The root beer was like nothing I’d ever tasted. It was almost flat, with a touch of carbonation, more like beer than soda, though I didn’t know it at the time. Strong, but not very sweet, it practically burned the tongue. You could see the gleaming brewing vats through the open doorway behind the counter.
We might very well have stopped there on the way to the meteorite museum, because it lay within the same unknown territory.
Almost certainly we were in the red station wagon. The windows never worked correctly because my dad had once left a newly acquired dog in the car for an hour and the nervous animal had removed every bit of rubber it could find trying to chew its way out.
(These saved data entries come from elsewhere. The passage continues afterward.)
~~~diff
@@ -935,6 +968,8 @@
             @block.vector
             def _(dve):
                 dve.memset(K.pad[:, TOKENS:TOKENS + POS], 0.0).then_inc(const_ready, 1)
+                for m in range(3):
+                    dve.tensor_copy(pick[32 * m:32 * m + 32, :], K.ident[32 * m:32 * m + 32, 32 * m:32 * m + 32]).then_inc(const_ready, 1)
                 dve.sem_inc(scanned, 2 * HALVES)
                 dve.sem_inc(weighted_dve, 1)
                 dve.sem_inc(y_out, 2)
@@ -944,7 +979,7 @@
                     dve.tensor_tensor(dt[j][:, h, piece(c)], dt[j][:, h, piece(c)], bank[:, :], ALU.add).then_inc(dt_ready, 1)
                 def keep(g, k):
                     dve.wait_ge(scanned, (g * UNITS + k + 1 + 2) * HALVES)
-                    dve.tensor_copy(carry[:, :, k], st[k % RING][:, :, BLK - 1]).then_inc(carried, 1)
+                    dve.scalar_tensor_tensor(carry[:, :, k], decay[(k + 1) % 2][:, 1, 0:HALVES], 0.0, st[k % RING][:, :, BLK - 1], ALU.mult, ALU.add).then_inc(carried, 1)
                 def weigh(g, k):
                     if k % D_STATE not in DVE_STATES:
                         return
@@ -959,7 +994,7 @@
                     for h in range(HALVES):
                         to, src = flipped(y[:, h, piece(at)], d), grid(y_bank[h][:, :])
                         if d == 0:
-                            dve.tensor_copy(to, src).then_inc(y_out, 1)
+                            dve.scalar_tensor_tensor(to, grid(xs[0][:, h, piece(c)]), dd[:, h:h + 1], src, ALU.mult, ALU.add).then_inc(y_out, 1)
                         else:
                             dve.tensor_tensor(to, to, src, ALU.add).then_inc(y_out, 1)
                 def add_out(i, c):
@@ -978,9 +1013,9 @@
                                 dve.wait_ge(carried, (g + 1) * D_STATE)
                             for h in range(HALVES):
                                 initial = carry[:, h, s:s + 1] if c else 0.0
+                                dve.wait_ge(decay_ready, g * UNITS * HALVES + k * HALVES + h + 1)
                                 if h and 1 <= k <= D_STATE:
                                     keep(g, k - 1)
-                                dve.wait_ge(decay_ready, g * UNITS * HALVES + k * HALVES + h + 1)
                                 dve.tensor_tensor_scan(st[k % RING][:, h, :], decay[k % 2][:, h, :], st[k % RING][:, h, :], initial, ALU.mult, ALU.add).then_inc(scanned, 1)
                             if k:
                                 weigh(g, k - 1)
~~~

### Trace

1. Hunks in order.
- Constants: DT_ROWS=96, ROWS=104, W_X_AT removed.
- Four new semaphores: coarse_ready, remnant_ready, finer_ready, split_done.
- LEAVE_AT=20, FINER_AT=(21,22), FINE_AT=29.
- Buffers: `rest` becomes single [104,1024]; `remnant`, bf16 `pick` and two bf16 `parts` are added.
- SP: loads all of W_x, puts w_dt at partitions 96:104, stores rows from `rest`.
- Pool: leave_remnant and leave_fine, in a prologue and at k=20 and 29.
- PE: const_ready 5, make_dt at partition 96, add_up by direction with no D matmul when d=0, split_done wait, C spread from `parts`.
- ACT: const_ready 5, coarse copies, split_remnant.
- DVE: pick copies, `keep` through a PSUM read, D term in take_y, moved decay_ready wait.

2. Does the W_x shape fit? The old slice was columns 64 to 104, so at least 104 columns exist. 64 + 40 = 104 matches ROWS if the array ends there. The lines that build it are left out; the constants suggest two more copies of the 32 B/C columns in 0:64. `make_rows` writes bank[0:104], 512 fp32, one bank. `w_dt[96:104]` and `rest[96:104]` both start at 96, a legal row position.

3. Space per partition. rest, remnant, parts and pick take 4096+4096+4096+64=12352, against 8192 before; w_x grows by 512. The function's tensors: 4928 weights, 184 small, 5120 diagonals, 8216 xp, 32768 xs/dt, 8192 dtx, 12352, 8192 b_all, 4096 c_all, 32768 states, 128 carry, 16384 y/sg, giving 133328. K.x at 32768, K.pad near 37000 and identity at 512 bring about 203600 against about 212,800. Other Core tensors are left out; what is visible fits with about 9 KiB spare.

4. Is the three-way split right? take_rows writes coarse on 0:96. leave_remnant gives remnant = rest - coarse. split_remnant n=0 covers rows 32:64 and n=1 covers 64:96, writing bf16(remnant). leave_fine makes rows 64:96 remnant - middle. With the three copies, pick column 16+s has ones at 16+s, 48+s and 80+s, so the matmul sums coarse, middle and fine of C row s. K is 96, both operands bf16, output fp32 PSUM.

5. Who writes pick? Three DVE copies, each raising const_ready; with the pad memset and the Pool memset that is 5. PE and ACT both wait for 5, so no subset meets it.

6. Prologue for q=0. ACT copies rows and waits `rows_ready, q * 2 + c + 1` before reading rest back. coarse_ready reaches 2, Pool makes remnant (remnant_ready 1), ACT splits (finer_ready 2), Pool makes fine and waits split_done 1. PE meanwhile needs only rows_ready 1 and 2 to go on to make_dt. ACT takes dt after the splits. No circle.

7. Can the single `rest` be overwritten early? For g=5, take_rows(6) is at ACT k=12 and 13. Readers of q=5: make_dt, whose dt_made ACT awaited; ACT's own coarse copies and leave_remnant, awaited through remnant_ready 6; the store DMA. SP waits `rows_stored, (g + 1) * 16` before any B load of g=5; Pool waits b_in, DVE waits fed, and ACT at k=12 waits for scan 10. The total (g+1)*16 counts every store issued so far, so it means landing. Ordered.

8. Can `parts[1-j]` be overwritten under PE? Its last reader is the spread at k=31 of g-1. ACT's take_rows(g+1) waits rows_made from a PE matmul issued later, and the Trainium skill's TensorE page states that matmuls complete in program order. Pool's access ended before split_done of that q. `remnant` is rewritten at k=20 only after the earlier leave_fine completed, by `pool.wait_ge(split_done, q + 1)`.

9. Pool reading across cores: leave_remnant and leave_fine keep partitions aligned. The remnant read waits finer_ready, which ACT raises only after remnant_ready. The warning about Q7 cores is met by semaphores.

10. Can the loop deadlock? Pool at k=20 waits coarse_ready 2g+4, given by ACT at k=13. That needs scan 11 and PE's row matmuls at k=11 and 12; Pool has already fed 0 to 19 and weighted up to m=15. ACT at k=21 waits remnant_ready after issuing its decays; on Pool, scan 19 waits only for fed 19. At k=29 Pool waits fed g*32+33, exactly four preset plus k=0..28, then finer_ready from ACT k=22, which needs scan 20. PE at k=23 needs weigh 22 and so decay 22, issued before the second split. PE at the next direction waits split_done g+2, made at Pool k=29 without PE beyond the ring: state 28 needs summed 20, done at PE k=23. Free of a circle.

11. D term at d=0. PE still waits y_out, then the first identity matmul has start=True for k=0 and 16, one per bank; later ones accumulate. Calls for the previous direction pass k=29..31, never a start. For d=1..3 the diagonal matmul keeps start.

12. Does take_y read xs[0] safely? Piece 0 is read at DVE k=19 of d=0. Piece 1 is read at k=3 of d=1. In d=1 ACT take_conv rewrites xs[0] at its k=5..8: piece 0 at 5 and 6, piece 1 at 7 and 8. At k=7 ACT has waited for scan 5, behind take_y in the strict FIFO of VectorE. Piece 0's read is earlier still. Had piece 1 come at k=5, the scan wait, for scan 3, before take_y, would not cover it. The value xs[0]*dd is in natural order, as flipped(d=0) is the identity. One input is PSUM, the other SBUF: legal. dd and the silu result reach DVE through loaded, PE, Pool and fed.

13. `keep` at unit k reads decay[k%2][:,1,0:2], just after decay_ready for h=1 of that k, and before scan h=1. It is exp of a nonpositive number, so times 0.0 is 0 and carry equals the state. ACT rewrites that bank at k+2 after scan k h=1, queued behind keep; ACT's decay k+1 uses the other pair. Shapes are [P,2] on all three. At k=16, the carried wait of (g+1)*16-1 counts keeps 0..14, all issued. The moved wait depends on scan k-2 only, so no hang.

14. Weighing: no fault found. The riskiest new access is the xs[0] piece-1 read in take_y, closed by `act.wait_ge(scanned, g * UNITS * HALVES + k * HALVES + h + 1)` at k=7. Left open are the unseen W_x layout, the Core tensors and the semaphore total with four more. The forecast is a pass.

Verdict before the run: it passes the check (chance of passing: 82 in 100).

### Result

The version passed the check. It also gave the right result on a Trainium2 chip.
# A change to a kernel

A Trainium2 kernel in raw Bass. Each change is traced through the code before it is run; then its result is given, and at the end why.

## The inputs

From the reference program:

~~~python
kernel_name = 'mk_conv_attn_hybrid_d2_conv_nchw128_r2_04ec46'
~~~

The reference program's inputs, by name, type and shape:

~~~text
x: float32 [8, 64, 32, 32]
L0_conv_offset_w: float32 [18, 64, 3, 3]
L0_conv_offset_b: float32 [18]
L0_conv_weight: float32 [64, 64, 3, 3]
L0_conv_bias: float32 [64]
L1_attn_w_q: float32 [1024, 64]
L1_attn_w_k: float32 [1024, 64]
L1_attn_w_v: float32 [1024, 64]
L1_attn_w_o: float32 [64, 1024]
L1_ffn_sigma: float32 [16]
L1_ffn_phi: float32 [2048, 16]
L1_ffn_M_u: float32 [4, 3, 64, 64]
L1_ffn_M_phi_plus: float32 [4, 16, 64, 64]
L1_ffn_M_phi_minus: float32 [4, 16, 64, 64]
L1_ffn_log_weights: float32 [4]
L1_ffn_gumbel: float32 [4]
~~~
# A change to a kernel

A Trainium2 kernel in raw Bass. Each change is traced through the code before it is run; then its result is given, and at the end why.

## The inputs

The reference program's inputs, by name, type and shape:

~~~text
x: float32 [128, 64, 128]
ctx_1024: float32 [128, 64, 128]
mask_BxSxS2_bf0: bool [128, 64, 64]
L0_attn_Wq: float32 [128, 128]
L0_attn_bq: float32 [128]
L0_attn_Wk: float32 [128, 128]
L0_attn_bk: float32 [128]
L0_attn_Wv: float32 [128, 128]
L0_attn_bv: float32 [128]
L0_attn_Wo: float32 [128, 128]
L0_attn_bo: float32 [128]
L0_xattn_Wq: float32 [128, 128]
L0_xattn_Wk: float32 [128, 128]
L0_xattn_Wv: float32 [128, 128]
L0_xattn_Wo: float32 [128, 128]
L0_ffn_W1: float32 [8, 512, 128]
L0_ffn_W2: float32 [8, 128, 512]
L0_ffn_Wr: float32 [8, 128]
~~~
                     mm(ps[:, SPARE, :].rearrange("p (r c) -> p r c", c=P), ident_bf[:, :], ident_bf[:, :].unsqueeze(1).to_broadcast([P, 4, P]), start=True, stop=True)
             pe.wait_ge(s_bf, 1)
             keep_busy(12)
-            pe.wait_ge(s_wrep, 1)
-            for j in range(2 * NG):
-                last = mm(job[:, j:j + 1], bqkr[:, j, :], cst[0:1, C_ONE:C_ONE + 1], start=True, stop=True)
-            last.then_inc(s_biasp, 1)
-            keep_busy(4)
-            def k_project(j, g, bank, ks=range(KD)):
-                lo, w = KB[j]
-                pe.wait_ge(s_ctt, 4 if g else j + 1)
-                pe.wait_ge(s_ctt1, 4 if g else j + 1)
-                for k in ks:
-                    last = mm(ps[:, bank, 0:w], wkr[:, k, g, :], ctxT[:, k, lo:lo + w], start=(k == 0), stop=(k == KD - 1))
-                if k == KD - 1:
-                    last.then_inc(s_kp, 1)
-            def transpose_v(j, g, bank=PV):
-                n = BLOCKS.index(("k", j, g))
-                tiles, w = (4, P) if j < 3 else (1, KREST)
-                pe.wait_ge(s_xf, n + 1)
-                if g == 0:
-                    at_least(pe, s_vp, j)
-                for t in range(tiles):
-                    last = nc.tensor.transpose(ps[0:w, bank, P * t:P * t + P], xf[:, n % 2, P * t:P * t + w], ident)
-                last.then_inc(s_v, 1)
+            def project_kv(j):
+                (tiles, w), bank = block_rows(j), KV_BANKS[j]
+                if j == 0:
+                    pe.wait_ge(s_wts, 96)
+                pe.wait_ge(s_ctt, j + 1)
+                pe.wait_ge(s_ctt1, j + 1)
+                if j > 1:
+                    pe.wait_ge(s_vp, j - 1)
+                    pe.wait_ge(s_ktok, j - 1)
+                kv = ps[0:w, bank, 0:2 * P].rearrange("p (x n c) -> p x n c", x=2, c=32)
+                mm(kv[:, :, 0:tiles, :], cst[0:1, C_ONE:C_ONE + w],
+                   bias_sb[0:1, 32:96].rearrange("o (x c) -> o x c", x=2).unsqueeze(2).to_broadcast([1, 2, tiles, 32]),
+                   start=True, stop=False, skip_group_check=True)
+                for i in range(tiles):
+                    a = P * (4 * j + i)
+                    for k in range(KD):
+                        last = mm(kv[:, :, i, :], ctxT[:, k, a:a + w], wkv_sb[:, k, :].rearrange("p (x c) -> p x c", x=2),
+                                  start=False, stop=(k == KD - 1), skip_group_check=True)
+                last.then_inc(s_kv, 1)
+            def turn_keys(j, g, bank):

The station wagon was some car. It had wood panels on the doors. Each time we climbed the precipitous mountain road on the way to one of our favorite parks, my dad would see how far he could go before down shifting, and it was counted a triumph if we made it all the way to the top in second.
The park featured hiking trails with waterfalls, one taller than Niagara but only a few feet across. On a wet, moss covered rock beside a steep path alongside one of the waterfalls, I saw a spotted red newt for one of the few times in my life.
I keep thinking maybe the museum was in the vicinity of this park. Its name began with...an “N”...maybe. I can almost see it.
No. It’s gone. Too bad, I’m sure it would make a good story.
AND FINALLY
Speaking of museums, E. Thomas Hughes, founder of the Potato Museum in Washington DC, once remarked while the potato has numerous eyes, it does not possess a mouth and thus that was the role he took on their behalf.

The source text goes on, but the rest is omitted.